EXERCISE INPUT =>
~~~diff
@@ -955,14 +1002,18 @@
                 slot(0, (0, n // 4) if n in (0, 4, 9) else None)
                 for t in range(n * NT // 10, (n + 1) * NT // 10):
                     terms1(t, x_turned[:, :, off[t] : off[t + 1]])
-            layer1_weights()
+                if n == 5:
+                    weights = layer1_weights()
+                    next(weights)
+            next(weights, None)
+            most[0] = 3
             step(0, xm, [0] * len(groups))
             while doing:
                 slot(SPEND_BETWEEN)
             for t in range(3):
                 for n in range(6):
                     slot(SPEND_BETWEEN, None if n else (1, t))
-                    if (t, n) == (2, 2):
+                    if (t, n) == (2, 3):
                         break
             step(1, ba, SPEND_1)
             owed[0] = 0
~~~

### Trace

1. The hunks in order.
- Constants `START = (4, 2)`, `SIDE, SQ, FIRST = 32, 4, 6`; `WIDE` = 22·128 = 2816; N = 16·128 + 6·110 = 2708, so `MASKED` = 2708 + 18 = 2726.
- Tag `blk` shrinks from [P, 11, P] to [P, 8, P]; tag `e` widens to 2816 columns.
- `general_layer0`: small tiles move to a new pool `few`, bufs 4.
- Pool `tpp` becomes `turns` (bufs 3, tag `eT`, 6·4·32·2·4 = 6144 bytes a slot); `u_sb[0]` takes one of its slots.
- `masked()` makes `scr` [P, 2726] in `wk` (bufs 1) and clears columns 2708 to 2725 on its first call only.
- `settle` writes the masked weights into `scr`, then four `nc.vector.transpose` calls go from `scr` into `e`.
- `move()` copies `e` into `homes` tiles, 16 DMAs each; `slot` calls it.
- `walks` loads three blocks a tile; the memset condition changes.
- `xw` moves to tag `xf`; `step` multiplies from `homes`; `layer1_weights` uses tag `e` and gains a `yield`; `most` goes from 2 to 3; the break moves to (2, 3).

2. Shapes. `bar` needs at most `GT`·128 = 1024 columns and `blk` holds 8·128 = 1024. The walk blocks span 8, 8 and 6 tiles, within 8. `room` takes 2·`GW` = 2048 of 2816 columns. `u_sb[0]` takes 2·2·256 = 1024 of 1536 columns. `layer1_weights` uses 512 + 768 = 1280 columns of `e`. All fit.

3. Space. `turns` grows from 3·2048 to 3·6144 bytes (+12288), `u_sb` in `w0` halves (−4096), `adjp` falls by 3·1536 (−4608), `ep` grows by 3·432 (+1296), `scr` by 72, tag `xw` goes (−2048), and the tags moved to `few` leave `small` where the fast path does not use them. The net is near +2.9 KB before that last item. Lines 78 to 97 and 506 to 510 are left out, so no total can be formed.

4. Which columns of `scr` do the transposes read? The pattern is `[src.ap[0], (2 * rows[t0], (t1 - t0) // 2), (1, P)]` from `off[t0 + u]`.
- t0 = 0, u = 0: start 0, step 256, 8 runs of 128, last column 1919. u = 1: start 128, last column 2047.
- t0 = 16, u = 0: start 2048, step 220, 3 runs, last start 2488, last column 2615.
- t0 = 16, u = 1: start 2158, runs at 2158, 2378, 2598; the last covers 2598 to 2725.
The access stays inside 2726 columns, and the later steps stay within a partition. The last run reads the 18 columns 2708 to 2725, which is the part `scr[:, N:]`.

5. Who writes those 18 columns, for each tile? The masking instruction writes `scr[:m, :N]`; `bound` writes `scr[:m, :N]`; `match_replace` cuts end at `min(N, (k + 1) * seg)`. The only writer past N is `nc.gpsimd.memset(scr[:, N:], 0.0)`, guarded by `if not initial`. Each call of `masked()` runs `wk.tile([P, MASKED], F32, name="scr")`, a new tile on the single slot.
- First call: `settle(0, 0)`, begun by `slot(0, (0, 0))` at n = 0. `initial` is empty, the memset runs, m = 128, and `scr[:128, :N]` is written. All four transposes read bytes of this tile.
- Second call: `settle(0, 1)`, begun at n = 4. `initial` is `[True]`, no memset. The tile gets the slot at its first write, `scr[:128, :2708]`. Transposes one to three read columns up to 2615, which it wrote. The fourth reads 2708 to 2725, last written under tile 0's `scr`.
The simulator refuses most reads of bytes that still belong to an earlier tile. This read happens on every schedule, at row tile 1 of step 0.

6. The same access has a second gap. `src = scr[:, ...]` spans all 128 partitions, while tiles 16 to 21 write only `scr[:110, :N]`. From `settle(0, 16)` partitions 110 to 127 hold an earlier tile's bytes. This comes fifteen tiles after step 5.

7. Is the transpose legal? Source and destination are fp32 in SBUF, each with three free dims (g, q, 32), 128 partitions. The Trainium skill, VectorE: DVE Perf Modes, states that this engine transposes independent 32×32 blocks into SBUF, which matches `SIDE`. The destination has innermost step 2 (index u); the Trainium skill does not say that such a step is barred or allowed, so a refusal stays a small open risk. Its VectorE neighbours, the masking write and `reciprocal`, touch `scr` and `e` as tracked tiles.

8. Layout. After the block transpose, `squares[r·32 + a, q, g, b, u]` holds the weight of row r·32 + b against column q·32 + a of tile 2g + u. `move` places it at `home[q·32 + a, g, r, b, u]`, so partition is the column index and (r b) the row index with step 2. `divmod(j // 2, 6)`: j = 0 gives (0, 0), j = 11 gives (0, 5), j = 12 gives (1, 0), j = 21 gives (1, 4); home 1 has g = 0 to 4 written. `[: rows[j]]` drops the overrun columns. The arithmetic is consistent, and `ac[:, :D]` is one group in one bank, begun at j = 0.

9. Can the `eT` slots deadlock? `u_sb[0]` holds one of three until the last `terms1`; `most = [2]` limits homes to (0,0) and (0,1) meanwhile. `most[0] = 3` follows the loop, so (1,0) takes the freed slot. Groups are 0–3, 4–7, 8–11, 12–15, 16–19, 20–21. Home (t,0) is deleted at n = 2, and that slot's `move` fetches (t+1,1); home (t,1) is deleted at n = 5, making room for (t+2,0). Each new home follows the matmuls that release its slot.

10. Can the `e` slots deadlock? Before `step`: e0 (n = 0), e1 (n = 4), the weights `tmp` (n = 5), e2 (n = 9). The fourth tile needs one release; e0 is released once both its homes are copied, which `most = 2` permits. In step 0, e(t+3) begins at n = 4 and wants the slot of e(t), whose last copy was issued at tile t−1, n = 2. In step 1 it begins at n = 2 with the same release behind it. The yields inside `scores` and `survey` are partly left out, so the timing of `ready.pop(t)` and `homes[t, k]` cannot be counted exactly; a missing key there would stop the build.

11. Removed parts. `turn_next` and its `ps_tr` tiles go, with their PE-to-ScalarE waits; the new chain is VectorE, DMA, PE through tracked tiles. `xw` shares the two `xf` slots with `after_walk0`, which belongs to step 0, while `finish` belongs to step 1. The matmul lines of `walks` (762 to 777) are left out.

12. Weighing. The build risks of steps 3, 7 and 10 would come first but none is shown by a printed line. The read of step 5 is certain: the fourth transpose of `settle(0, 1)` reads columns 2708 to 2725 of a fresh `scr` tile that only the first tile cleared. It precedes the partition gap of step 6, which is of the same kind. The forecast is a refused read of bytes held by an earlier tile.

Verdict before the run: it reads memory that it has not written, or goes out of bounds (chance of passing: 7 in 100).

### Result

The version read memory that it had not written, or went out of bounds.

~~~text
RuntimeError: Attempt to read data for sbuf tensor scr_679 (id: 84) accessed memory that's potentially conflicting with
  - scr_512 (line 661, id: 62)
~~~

DIRECTIONS => Return every record above exactly as it appears.

YOUR SOLUTION =>
~~~diff
@@ -955,14 +1002,18 @@
                 slot(0, (0, n // 4) if n in (0, 4, 9) else None)
                 for t in range(n * NT // 10, (n + 1) * NT // 10):
                     terms1(t, x_turned[:, :, off[t] : off[t + 1]])
-            layer1_weights()
+                if n == 5:
+                    weights = layer1_weights()
+                    next(weights)
+            next(weights, None)
+            most[0] = 3
             step(0, xm, [0] * len(groups))
             while doing:
                 slot(SPEND_BETWEEN)
             for t in range(3):
                 for n in range(6):
                     slot(SPEND_BETWEEN, None if n else (1, t))
-                    if (t, n) == (2, 2):
+                    if (t, n) == (2, 3):
                         break
             step(1, ba, SPEND_1)
             owed[0] = 0
~~~

### Trace

1. The hunks in order.
- Constants `START = (4, 2)`, `SIDE, SQ, FIRST = 32, 4, 6`; `WIDE` = 22·128 = 2816; N = 16·128 + 6·110 = 2708, so `MASKED` = 2708 + 18 = 2726.
- Tag `blk` shrinks from [P, 11, P] to [P, 8, P]; tag `e` widens to 2816 columns.
- `general_layer0`: small tiles move to a new pool `few`, bufs 4.
- Pool `tpp` becomes `turns` (bufs 3, tag `eT`, 6·4·32·2·4 = 6144 bytes a slot); `u_sb[0]` takes one of its slots.
- `masked()` makes `scr` [P, 2726] in `wk` (bufs 1) and clears columns 2708 to 2725 on its first call only.
- `settle` writes the masked weights into `scr`, then four `nc.vector.transpose` calls go from `scr` into `e`.
- `move()` copies `e` into `homes` tiles, 16 DMAs each; `slot` calls it.
- `walks` loads three blocks a tile; the memset condition changes.
- `xw` moves to tag `xf`; `step` multiplies from `homes`; `layer1_weights` uses tag `e` and gains a `yield`; `most` goes from 2 to 3; the break moves to (2, 3).

2. Shapes. `bar` needs at most `GT`·128 = 1024 columns and `blk` holds 8·128 = 1024. The walk blocks span 8, 8 and 6 tiles, within 8. `room` takes 2·`GW` = 2048 of 2816 columns. `u_sb[0]` takes 2·2·256 = 1024 of 1536 columns. `layer1_weights` uses 512 + 768 = 1280 columns of `e`. All fit.

3. Space. `turns` grows from 3·2048 to 3·6144 bytes (+12288), `u_sb` in `w0` halves (−4096), `adjp` falls by 3·1536 (−4608), `ep` grows by 3·432 (+1296), `scr` by 72, tag `xw` goes (−2048), and the tags moved to `few` leave `small` where the fast path does not use them. The net is near +2.9 KB before that last item. Lines 78 to 97 and 506 to 510 are left out, so no total can be formed.

4. Which columns of `scr` do the transposes read? The pattern is `[src.ap[0], (2 * rows[t0], (t1 - t0) // 2), (1, P)]` from `off[t0 + u]`.
- t0 = 0, u = 0: start 0, step 256, 8 runs of 128, last column 1919. u = 1: start 128, last column 2047.
- t0 = 16, u = 0: start 2048, step 220, 3 runs, last start 2488, last column 2615.
- t0 = 16, u = 1: start 2158, runs at 2158, 2378, 2598; the last covers 2598 to 2725.
The access stays inside 2726 columns, and the later steps stay within a partition. The last run reads the 18 columns 2708 to 2725, which is the part `scr[:, N:]`.

5. Who writes those 18 columns, for each tile? The masking instruction writes `scr[:m, :N]`; `bound` writes `scr[:m, :N]`; `match_replace` cuts end at `min(N, (k + 1) * seg)`. The only writer past N is `nc.gpsimd.memset(scr[:, N:], 0.0)`, guarded by `if not initial`. Each call of `masked()` runs `wk.tile([P, MASKED], F32, name="scr")`, a new tile on the single slot.
- First call: `settle(0, 0)`, begun by `slot(0, (0, 0))` at n = 0. `initial` is empty, the memset runs, m = 128, and `scr[:128, :N]` is written. All four transposes read bytes of this tile.
- Second call: `settle(0, 1)`, begun at n = 4. `initial` is `[True]`, no memset. The tile gets the slot at its first write, `scr[:128, :2708]`. Transposes one to three read columns up to 2615, which it wrote. The fourth reads 2708 to 2725, last written under tile 0's `scr`.
The simulator refuses most reads of bytes that still belong to an earlier tile. This read happens on every schedule, at row tile 1 of step 0.

6. The same access has a second gap. `src = scr[:, ...]` spans all 128 partitions, while tiles 16 to 21 write only `scr[:110, :N]`. From `settle(0, 16)` partitions 110 to 127 hold an earlier tile's bytes. This comes fifteen tiles after step 5.

7. Is the transpose legal? Source and destination are fp32 in SBUF, each with three free dims (g, q, 32), 128 partitions. The Trainium skill, VectorE: DVE Perf Modes, states that this engine transposes independent 32×32 blocks into SBUF, which matches `SIDE`. The destination has innermost step 2 (index u); the Trainium skill does not say that such a step is barred or allowed, so a refusal stays a small open risk. Its VectorE neighbours, the masking write and `reciprocal`, touch `scr` and `e` as tracked tiles.

8. Layout. After the block transpose, `squares[r·32 + a, q, g, b, u]` holds the weight of row r·32 + b against column q·32 + a of tile 2g + u. `move` places it at `home[q·32 + a, g, r, b, u]`, so partition is the column index and (r b) the row index with step 2. `divmod(j // 2, 6)`: j = 0 gives (0, 0), j = 11 gives (0, 5), j = 12 gives (1, 0), j = 21 gives (1, 4); home 1 has g = 0 to 4 written. `[: rows[j]]` drops the overrun columns. The arithmetic is consistent, and `ac[:, :D]` is one group in one bank, begun at j = 0.

9. Can the `eT` slots deadlock? `u_sb[0]` holds one of three until the last `terms1`; `most = [2]` limits homes to (0,0) and (0,1) meanwhile. `most[0] = 3` follows the loop, so (1,0) takes the freed slot. Groups are 0–3, 4–7, 8–11, 12–15, 16–19, 20–21. Home (t,0) is deleted at n = 2, and that slot's `move` fetches (t+1,1); home (t,1) is deleted at n = 5, making room for (t+2,0). Each new home follows the matmuls that release its slot.

10. Can the `e` slots deadlock? Before `step`: e0 (n = 0), e1 (n = 4), the weights `tmp` (n = 5), e2 (n = 9). The fourth tile needs one release; e0 is released once both its homes are copied, which `most = 2` permits. In step 0, e(t+3) begins at n = 4 and wants the slot of e(t), whose last copy was issued at tile t−1, n = 2. In step 1 it begins at n = 2 with the same release behind it. The yields inside `scores` and `survey` are partly left out, so the timing of `ready.pop(t)` and `homes[t, k]` cannot be counted exactly; a missing key there would stop the build.

11. Removed parts. `turn_next` and its `ps_tr` tiles go, with their PE-to-ScalarE waits; the new chain is VectorE, DMA, PE through tracked tiles. `xw` shares the two `xf` slots with `after_walk0`, which belongs to step 0, while `finish` belongs to step 1. The matmul lines of `walks` (762 to 777) are left out.

12. Weighing. The build risks of steps 3, 7 and 10 would come first but none is shown by a printed line. The read of step 5 is certain: the fourth transpose of `settle(0, 1)` reads columns 2708 to 2725 of a fresh `scr` tile that only the first tile cleared. It precedes the partition gap of step 6, which is of the same kind. The forecast is a refused read of bytes held by an earlier tile.

Verdict before the run: it reads memory that it has not written, or goes out of bounds (chance of passing: 7 in 100).

### Result

The version read memory that it had not written, or went out of bounds.

~~~text
RuntimeError: Attempt to read data for sbuf tensor scr_679 (id: 84) accessed memory that's potentially conflicting with
  - scr_512 (line 661, id: 62)
~~~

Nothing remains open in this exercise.